Ela apenas sorriu e deixou que a fada o comesse todo. Apesar de ter passado maior parte do dia sem comer, ela não estava mais com forme, perdera-a durante o jantar no momento em que se lembrara das outras fadas que fugiram. Não sabia onde estavam, tampouco as conhecia direito, só sabia que elas eram mais fracas que os humanos e que se Heitor as capturassem, este poderia ser o fim delas.

Um ruído vindo dos arbustos a direita dela a despertou de seus pensamentos. Ela franziu o cenho tentando enxergar o que era, contudo foi somente quando saíram do meio das plantas que conseguira ver o quem eram.

Andres corria em direção a sua sacada tentando fazer o mínimo de barulho possível, embora de forma bem desastrosa. Certo momento enquanto corria, ele tropeçou em uma raiz gigante de uma árvore bem alta, que estava um pouco mais afastada da floresta e mais perto da casa, e caiu de joelhos no chão. Teria sido de cara se ele não tivesse posto as mãos na frente.

─ Andres, o que faz aqui? – sussurrou ela, surpresa.

Antes que ele pudesse responder àquela pergunta, uma fadinha que Calyoth não reconhecera àquela distância saiu dos cachos desgrenhados do rapaz e voou com pressa na direção de Freesia. Uma trilha luminosa se formou no ar por onde passou, da mesma forma que Caly vira no mercado.

─ Fee – choramingou ao pular em cima e a abraçá-la.

─ Hana, pare. Nós vamos cair assim – seu tom de voz demonstrava preocupação e raiva ao mesmo tempo. – E não me chame assim!

Freesia estava na beirada do corrimão, tentando se equilibrar para não cair. Porém estava cada vez mais difícil, Hana colocara seu peso todo em cima da outra, forçando-a ir cada vez mais para trás.

─ Eu estava com tanto medo – disse entre soluços.

Tudo aconteceu muito rápido, a fada negra perdeu o equilíbrio com a outra abraçada a ela e caiu. A grande altura, o fato de estar com as asas rasgadas e completamente esgotada magicamente só aumentou seu desespero. Ela gritou pela princesa para que a ajudasse, mas dela só recebeu o silêncio, estava ocupada demais dando atenção ao amigo para escutá-la. Hana era outra que parecia estar ocupada demais com seus choros e soluções para enxergar o que estava acontecendo.

O tempo passava e o desespero de Freesia aumentava. Somente nos últimos segundos, para sua sorte, é que seu desespero cessou, Hana percebeu que estavam caindo. Ela bateu suas asas com força, provocando uma desaceleração até pararem de cair e voltarem a subir. A subida levou mais tempo que a queda, a pequena fada de feições infantis foi obrigada a fazer muito esforço para subir as duas até a altura do corrimão novamente, suas pequenas asas mal aguentavam o peso das duas.

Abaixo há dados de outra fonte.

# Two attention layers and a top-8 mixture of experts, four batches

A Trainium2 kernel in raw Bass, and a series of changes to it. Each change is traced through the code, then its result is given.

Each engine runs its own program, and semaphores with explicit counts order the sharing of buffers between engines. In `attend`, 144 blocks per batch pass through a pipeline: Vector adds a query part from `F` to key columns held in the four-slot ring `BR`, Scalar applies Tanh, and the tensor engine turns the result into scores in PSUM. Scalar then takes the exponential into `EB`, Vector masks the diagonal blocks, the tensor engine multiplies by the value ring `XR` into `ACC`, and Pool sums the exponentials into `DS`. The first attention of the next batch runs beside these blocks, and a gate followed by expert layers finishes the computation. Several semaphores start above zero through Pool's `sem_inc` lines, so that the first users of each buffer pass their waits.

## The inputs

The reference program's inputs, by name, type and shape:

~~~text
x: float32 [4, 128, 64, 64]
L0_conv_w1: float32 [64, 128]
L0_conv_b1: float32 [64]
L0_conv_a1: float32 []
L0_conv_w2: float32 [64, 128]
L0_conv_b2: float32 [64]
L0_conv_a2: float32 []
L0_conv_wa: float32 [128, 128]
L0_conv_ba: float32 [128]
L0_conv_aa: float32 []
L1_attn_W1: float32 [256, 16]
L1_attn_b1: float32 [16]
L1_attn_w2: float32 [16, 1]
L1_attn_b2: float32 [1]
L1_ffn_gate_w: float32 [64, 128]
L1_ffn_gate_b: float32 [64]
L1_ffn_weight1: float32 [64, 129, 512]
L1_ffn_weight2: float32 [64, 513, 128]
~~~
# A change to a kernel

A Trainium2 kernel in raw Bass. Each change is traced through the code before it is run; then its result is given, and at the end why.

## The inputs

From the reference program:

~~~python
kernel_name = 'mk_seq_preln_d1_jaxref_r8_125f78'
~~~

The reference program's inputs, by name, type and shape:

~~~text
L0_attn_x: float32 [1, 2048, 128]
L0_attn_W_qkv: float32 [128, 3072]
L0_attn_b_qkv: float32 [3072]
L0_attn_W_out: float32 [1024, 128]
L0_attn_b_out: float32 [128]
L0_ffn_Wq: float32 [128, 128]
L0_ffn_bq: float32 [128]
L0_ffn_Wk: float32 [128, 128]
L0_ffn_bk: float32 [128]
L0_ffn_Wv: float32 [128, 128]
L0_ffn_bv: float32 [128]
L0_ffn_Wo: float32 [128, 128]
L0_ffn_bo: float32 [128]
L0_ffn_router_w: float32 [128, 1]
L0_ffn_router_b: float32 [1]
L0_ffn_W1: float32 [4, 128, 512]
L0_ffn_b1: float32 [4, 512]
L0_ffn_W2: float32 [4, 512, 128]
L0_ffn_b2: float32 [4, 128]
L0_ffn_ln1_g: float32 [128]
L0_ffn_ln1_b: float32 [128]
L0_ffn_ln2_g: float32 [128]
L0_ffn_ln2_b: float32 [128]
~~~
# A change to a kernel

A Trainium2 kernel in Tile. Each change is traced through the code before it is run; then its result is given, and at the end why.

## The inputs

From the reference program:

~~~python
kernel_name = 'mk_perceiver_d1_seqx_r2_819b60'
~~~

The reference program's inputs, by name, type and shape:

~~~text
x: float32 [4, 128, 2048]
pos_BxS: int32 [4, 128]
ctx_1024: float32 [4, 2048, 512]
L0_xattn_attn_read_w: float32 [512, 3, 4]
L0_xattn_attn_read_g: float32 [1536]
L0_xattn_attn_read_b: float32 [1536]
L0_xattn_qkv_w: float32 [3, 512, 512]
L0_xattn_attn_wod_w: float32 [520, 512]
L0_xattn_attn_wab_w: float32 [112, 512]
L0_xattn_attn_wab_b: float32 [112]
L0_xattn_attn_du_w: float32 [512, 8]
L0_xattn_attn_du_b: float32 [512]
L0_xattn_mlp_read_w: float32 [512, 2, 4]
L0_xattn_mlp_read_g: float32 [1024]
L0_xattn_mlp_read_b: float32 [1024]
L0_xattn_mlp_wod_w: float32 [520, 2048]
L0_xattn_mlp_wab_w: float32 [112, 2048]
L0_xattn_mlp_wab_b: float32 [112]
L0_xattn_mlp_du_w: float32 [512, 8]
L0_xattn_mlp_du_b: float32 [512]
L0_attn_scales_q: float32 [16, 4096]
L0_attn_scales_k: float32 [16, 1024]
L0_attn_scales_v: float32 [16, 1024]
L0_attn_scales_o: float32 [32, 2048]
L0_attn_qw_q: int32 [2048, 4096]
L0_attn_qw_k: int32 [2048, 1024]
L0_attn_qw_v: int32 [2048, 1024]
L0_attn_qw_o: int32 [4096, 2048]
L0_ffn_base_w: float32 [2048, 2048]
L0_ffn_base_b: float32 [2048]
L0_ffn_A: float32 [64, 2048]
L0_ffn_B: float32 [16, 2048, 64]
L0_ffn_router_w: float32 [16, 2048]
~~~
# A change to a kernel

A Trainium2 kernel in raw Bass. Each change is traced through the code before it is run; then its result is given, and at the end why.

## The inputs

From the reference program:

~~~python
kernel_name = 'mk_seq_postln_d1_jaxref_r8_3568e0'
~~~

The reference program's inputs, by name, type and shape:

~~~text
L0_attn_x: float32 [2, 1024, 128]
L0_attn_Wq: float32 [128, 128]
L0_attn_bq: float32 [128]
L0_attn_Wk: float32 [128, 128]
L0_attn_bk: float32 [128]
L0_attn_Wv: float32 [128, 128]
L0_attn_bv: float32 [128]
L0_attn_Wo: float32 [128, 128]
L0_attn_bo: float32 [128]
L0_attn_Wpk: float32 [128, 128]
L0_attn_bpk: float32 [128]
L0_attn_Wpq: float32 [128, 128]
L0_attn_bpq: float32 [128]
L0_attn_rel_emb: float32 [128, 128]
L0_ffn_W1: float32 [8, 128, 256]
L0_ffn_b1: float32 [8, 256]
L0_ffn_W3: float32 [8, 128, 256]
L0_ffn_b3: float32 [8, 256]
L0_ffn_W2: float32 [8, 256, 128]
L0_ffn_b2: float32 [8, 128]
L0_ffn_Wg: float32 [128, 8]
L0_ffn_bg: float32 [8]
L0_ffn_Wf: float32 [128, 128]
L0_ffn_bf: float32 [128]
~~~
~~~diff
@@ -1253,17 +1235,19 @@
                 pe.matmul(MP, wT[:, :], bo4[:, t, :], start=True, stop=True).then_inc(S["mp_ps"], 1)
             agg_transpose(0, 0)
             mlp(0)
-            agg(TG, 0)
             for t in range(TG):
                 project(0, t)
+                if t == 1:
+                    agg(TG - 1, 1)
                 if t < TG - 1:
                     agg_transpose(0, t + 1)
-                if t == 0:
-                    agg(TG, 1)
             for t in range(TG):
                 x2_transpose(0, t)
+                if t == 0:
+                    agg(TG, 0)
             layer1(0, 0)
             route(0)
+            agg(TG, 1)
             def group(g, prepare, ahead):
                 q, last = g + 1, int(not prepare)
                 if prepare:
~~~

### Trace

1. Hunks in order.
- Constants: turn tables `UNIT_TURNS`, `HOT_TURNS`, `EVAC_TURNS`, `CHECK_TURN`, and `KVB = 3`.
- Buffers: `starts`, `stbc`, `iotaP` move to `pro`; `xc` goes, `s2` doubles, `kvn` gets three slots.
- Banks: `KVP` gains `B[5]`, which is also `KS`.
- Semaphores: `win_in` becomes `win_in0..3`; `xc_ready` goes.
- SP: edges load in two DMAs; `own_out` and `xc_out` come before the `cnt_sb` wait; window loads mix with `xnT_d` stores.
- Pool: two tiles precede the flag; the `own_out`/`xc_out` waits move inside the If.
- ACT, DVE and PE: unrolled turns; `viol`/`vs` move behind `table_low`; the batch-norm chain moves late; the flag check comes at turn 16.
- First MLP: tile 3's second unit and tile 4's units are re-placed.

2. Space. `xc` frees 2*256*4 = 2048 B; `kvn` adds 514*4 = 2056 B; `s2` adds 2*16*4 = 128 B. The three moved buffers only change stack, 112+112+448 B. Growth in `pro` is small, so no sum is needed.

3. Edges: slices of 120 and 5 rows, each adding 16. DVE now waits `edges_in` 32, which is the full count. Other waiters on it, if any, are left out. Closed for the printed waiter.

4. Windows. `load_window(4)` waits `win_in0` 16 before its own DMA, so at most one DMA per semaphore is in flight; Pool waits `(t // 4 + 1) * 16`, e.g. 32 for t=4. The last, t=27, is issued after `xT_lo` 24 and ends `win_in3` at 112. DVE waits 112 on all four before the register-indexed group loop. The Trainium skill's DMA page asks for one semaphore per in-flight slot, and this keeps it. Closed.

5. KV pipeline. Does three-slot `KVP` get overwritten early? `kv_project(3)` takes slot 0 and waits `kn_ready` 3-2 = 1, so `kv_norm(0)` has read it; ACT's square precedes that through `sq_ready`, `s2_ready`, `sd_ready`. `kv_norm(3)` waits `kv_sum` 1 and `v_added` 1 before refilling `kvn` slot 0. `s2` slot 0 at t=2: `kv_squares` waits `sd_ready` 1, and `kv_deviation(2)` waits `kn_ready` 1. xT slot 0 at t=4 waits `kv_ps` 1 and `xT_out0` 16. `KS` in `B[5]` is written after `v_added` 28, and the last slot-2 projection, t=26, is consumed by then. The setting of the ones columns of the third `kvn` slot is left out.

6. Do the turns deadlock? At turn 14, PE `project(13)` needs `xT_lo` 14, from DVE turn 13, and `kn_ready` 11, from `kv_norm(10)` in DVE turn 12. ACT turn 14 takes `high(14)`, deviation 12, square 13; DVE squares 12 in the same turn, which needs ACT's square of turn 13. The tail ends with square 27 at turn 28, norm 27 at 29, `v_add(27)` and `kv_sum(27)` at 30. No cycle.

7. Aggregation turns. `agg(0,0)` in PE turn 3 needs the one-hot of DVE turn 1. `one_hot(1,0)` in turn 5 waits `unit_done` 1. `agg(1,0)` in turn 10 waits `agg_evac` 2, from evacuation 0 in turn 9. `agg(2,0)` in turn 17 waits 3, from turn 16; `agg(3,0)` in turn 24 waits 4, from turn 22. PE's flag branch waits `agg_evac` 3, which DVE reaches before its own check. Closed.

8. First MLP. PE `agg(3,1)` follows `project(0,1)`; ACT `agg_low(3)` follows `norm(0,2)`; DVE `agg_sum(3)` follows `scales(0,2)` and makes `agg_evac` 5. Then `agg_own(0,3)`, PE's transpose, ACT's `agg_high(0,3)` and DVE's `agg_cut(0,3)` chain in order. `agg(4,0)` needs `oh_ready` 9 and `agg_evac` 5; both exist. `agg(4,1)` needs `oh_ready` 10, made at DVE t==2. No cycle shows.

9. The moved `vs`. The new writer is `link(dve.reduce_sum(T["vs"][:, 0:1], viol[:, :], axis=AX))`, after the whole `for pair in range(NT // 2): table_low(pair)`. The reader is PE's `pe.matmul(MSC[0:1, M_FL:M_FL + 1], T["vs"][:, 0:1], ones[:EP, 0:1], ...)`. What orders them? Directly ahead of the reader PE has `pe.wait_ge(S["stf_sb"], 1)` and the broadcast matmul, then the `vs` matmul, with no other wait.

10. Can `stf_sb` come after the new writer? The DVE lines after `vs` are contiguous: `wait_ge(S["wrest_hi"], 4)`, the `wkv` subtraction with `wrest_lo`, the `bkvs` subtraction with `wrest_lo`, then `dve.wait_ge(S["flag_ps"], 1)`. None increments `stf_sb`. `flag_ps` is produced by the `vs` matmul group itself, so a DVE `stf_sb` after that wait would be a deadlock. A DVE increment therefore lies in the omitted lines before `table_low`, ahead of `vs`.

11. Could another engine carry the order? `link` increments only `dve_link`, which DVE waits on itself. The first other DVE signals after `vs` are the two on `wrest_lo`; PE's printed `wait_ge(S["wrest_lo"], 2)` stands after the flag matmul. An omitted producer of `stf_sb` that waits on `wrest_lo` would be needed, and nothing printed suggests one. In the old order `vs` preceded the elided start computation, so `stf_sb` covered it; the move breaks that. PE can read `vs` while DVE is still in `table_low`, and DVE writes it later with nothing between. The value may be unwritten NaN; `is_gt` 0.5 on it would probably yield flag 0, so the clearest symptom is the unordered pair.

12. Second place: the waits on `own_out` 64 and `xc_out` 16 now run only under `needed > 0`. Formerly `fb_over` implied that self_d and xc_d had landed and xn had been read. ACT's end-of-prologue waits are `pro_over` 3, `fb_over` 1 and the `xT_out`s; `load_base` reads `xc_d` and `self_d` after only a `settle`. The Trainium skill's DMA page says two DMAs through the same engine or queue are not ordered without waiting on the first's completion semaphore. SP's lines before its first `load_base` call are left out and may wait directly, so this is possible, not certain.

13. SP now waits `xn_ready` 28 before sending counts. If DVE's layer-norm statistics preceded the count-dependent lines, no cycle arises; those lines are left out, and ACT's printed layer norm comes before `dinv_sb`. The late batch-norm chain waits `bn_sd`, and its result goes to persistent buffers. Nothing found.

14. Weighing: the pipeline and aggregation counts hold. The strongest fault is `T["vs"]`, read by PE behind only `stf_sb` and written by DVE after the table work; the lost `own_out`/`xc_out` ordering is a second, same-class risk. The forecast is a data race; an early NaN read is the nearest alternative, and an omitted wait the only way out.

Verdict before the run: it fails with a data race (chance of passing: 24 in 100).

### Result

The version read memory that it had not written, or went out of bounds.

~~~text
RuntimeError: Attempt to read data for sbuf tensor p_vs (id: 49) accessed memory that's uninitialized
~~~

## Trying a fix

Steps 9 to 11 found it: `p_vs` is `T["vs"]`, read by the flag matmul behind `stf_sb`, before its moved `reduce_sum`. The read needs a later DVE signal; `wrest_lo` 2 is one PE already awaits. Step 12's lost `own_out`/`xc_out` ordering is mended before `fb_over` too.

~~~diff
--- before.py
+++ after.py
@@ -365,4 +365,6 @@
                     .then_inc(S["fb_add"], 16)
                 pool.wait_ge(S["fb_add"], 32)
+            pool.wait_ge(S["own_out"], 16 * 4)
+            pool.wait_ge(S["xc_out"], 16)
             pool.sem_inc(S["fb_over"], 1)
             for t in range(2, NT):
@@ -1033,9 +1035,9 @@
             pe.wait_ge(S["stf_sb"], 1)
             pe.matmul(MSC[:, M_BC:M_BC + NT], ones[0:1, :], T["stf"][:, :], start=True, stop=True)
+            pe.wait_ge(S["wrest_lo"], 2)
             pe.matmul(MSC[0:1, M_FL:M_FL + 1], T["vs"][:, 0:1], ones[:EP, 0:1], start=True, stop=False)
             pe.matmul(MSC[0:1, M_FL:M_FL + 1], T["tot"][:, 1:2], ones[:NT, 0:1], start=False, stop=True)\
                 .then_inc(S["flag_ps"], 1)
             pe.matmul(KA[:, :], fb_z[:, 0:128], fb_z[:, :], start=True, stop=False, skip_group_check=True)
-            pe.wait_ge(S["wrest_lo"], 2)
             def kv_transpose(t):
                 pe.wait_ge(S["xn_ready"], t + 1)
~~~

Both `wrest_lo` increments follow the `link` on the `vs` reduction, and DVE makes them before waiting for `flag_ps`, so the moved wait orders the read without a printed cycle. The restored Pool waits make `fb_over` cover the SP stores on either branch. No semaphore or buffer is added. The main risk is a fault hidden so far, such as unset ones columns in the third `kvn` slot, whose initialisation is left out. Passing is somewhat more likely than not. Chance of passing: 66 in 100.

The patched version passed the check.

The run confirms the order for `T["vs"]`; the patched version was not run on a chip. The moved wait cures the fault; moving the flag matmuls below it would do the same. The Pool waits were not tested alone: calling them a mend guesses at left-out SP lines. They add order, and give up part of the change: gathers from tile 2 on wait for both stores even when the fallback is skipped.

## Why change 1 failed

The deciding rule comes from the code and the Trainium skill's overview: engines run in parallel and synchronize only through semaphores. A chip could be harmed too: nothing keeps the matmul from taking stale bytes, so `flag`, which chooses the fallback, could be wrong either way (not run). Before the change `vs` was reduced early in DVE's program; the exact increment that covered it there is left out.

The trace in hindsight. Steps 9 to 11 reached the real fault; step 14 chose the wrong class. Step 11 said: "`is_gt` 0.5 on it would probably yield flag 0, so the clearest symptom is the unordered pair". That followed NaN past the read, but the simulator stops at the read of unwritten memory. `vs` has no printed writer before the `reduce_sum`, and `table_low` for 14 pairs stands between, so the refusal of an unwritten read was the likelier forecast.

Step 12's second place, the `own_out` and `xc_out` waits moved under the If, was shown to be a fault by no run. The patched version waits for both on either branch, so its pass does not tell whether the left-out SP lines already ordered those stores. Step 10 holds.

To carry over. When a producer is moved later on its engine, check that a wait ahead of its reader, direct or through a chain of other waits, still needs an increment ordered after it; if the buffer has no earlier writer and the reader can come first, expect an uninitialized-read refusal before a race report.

Freesia olhou para baixo e suspirou.

─ Isso foi perigoso. Não faça mais isso – ordenou ainda fitando o chão, a outra continuava chorando e soluçando. – E pare de chorar.

─ Hana me pediu que a trouxesse aqui, por isso eu vim – ouviram as duas, Andres se explicava à elfa.

A pequeníssima fada colocou a amiga em cima do corrimão rapidamente e voou para perto do rapaz quando ouviu falar dela.

─ Quando todas voaram para longe e se esconderam, eu também voei e me escondi na cabeleira desgrenhada dele – contou Hana orgulhosa de si mesma. – Depois que vocês se despediram, vi que Freesia havia ficado presa no seu cabelo, então pedi a Andis que me trouxesse aqui – mais orgulho transbordava de seu rosto.

─ Andis? – Caly olhou de um ao outro, confusa. O rapaz nada disse, apenas suspirou desanimado enquanto Hana lhe respondia.

─ Sim, Andis, aquele homem ali – apontou.

Caly arqueou a sobrancelha, mas nada falou. Seu amigo já parecia ter desistido de corrigi-la.

─ O que veio fazer aqui, Hana? – perguntou Freesia.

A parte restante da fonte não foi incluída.